== Input data ==

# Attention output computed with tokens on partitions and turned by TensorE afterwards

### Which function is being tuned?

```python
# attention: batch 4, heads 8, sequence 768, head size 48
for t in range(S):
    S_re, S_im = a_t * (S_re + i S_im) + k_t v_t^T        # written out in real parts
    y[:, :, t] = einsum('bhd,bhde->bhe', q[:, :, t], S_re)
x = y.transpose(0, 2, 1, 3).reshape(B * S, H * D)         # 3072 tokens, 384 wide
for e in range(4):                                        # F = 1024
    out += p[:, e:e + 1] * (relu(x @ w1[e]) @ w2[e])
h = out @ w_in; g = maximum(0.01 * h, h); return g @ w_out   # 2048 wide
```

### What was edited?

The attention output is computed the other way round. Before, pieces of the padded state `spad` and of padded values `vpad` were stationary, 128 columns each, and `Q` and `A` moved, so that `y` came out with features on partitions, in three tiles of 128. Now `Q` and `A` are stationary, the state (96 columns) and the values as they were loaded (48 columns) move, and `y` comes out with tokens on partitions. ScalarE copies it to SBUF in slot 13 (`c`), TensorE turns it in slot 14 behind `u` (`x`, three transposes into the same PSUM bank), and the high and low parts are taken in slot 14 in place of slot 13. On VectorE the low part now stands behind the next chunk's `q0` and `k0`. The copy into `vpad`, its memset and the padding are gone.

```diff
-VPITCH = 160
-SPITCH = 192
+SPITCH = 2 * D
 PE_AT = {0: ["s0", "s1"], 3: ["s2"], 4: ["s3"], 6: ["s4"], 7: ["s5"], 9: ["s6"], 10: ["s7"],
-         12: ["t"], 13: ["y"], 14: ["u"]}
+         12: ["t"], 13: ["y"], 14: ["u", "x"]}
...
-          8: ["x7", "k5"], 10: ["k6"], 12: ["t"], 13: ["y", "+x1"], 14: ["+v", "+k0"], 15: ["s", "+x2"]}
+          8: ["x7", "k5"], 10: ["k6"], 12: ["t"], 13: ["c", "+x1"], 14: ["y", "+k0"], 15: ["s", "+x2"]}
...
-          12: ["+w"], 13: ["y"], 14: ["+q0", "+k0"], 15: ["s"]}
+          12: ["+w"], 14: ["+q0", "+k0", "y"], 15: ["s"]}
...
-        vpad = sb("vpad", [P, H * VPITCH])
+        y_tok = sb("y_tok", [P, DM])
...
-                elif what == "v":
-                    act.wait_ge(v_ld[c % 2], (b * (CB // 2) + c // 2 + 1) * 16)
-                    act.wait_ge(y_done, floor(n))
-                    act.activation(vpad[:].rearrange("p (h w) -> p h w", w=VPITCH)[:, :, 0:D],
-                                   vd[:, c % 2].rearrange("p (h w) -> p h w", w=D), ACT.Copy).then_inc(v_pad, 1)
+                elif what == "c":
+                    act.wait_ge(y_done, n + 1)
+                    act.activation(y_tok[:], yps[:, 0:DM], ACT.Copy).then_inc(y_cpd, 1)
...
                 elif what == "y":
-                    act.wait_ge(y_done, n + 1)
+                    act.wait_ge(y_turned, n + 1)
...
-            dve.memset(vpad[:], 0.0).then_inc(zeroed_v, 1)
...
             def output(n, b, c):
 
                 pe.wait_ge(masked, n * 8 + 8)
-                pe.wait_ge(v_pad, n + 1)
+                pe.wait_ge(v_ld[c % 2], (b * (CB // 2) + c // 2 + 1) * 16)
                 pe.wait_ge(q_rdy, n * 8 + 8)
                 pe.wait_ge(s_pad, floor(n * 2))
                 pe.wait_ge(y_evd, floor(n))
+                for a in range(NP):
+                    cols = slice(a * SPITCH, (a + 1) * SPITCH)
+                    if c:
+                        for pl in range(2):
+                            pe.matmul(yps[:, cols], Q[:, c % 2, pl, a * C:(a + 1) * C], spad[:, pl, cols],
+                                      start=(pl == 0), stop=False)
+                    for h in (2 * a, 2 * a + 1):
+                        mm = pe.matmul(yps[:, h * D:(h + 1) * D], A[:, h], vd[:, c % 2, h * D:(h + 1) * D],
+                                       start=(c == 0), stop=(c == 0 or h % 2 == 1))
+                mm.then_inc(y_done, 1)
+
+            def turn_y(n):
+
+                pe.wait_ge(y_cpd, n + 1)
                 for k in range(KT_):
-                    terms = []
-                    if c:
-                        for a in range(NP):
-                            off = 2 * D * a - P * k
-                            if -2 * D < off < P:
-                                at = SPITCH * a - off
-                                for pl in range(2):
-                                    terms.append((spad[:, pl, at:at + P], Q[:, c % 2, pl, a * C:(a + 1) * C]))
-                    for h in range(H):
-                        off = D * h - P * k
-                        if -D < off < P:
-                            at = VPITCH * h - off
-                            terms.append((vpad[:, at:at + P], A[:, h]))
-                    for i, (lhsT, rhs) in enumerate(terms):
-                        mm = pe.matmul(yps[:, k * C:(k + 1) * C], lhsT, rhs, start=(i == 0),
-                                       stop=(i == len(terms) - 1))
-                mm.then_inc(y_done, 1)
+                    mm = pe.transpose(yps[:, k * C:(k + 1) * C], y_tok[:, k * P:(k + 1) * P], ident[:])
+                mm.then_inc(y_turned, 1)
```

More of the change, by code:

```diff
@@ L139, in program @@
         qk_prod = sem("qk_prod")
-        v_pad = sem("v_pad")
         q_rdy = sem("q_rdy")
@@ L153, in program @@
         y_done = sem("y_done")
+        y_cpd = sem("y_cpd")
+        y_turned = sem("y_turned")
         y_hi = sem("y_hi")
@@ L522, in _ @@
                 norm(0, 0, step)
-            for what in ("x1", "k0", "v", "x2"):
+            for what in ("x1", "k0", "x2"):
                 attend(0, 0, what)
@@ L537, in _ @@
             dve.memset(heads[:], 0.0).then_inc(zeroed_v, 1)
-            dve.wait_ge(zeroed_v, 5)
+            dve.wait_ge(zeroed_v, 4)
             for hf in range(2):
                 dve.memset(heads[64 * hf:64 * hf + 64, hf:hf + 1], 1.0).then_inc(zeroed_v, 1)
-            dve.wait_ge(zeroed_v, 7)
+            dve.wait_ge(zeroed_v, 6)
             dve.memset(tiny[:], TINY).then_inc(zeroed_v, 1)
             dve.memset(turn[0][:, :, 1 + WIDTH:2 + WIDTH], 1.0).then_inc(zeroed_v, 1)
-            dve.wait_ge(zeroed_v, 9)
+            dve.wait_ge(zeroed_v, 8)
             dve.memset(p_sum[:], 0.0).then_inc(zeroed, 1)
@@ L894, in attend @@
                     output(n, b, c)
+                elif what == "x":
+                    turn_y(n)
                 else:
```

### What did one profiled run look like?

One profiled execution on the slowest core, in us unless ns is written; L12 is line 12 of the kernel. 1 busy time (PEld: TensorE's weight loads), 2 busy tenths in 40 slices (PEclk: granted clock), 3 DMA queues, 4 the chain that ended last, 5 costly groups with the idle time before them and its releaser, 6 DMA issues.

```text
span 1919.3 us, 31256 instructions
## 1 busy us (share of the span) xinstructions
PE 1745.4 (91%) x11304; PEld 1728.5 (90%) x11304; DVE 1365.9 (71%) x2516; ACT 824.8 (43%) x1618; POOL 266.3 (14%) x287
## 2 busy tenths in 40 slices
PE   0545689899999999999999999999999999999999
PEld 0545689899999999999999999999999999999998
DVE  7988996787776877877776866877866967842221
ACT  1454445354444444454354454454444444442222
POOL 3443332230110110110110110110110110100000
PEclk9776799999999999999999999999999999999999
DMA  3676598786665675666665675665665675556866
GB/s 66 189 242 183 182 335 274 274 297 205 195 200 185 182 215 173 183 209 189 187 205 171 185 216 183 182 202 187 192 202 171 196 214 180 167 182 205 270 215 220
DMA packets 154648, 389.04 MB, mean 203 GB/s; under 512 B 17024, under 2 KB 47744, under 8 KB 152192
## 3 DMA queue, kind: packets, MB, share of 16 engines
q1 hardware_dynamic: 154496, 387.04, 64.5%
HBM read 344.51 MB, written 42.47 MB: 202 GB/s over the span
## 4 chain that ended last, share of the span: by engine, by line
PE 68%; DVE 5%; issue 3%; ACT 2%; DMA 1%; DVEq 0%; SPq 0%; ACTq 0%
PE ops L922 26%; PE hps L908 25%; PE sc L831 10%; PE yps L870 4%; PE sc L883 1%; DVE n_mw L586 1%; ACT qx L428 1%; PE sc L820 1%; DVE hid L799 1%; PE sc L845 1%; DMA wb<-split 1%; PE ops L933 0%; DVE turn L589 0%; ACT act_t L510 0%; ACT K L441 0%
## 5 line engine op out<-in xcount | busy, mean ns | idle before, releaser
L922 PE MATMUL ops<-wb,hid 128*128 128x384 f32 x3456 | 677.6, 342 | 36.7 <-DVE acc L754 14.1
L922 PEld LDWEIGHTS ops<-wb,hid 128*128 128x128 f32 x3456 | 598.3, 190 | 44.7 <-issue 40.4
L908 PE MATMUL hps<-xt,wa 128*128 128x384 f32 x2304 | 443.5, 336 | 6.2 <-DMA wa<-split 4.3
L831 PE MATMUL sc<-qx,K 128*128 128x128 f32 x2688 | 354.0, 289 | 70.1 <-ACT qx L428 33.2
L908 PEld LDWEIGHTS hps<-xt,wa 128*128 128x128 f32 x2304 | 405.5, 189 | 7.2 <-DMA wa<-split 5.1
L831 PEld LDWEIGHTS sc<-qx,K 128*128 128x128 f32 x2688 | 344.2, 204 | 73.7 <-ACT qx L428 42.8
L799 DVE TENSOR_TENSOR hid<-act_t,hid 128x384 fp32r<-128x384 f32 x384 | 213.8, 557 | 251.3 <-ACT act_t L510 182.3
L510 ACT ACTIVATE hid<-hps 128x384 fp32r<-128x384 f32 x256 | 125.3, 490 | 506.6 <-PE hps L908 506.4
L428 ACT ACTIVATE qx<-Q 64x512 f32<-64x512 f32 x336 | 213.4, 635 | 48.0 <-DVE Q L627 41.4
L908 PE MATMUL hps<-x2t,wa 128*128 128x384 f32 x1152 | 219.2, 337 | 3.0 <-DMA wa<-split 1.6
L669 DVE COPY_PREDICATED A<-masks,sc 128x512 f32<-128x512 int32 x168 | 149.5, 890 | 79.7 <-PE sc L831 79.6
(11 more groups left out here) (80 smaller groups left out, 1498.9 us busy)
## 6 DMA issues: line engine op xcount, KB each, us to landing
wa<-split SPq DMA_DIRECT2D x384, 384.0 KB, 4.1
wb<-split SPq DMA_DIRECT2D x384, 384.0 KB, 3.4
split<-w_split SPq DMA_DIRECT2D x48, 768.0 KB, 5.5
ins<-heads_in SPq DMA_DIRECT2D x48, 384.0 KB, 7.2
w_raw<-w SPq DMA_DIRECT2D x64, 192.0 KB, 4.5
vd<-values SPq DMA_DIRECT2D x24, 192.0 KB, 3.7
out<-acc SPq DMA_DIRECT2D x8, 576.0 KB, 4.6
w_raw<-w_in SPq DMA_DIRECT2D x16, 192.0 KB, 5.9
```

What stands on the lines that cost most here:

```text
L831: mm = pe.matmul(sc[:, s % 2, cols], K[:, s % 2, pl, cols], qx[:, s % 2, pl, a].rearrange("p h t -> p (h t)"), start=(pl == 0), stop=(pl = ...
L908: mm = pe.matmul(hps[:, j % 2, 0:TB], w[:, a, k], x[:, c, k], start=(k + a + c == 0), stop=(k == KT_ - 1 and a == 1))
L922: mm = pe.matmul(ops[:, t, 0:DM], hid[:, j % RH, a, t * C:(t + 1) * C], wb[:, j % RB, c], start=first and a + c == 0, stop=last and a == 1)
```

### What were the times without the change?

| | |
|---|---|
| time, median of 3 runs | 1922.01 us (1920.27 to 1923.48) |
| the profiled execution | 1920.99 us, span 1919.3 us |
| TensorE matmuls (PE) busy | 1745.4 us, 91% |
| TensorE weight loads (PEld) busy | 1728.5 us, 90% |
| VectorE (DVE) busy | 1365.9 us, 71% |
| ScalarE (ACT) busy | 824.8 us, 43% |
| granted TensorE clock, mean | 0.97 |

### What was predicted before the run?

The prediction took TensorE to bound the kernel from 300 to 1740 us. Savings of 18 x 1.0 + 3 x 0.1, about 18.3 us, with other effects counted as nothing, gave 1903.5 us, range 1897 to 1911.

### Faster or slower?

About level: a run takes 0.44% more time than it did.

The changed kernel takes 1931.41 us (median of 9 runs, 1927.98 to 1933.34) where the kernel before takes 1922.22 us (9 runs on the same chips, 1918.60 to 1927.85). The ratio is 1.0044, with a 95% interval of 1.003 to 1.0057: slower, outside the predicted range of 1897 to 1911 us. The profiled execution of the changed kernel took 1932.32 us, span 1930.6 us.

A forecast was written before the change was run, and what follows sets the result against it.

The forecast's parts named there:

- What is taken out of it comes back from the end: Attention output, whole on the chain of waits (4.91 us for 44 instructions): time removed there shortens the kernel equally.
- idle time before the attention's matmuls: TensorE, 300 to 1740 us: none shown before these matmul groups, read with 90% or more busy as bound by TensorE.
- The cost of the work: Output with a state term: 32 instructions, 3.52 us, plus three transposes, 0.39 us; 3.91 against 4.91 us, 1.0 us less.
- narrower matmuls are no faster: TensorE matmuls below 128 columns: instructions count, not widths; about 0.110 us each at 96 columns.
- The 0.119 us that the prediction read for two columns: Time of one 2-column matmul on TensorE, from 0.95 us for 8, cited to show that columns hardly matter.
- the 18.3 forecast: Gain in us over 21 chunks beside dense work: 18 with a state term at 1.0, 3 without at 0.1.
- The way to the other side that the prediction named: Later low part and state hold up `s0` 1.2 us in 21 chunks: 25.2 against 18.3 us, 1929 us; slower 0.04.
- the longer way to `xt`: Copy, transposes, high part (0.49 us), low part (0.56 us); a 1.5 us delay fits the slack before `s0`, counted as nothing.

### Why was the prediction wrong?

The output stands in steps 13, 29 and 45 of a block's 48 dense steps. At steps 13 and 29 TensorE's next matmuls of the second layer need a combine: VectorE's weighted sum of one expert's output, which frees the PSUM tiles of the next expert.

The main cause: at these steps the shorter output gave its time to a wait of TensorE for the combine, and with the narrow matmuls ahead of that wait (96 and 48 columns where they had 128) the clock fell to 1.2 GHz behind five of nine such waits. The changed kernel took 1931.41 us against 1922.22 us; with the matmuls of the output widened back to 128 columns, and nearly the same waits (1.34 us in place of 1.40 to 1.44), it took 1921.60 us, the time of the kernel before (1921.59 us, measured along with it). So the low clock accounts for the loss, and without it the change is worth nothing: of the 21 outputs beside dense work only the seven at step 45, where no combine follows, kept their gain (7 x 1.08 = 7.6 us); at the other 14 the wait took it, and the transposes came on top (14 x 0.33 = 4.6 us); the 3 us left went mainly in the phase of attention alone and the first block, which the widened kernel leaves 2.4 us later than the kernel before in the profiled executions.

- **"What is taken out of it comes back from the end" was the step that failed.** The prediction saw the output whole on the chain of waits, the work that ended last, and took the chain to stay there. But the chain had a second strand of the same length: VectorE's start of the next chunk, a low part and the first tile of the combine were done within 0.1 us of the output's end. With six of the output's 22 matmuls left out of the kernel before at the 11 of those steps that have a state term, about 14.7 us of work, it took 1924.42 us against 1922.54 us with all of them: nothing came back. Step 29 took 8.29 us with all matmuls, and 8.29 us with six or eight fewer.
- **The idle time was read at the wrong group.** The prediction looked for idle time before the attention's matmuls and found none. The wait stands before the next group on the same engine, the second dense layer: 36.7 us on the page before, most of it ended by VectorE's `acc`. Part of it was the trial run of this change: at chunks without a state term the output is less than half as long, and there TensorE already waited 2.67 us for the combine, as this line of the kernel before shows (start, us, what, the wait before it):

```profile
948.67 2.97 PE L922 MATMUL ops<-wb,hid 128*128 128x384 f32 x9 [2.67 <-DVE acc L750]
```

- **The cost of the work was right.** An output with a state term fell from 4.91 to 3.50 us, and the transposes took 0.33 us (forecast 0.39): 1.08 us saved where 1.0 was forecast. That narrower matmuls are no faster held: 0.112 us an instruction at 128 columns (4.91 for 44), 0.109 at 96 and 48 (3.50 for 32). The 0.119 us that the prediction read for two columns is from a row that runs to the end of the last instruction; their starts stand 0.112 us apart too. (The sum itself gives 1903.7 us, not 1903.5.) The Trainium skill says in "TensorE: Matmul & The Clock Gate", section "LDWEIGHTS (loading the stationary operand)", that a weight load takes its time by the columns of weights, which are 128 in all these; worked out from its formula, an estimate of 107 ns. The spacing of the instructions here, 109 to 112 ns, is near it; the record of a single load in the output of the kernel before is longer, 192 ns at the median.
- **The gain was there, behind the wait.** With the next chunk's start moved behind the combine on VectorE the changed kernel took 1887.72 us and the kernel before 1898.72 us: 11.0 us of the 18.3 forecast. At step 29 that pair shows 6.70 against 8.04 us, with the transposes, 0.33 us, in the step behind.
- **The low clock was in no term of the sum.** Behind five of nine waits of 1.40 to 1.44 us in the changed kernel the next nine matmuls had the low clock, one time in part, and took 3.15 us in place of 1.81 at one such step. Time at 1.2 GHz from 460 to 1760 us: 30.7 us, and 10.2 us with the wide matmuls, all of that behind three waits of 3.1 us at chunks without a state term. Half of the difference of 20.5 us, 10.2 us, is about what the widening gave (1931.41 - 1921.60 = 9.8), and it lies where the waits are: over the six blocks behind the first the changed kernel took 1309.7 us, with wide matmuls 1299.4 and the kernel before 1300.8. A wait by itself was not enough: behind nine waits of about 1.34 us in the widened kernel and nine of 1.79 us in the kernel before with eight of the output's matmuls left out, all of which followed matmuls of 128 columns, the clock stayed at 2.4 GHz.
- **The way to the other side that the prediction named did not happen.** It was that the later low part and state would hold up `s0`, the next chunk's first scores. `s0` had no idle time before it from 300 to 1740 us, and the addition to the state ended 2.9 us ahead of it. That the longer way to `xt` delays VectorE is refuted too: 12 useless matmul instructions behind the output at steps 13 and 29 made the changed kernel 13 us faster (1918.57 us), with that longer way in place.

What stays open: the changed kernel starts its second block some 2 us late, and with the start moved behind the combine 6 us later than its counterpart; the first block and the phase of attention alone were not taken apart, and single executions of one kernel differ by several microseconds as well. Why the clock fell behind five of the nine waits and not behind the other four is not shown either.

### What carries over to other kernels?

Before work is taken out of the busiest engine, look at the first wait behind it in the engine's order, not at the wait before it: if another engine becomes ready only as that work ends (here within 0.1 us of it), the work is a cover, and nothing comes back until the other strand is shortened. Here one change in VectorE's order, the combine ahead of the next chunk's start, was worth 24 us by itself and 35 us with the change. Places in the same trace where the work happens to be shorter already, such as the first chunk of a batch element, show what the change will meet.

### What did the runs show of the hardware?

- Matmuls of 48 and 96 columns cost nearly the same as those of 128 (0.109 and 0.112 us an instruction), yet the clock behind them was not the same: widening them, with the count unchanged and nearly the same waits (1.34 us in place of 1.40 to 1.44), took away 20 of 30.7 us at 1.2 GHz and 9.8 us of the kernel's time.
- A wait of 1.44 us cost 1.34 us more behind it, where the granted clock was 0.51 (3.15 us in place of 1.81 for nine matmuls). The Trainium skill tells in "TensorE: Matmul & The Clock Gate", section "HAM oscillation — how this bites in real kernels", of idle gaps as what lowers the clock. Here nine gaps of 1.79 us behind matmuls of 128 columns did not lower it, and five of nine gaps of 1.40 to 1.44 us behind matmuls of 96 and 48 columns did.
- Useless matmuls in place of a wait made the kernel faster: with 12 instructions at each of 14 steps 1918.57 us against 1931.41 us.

===

#### Aim of the task
From the records, copy out each line that includes the string "tenths".

#### Written reply
One profiled execution on the slowest core, in us unless ns is written; L12 is line 12 of the kernel. 1 busy time (PEld: TensorE's weight loads), 2 busy tenths in 40 slices (PEclk: granted clock), 3 DMA queues, 4 the chain that ended last, 5 costly groups with the idle time before them and its releaser, 6 DMA issues.
## 2 busy tenths in 40 slices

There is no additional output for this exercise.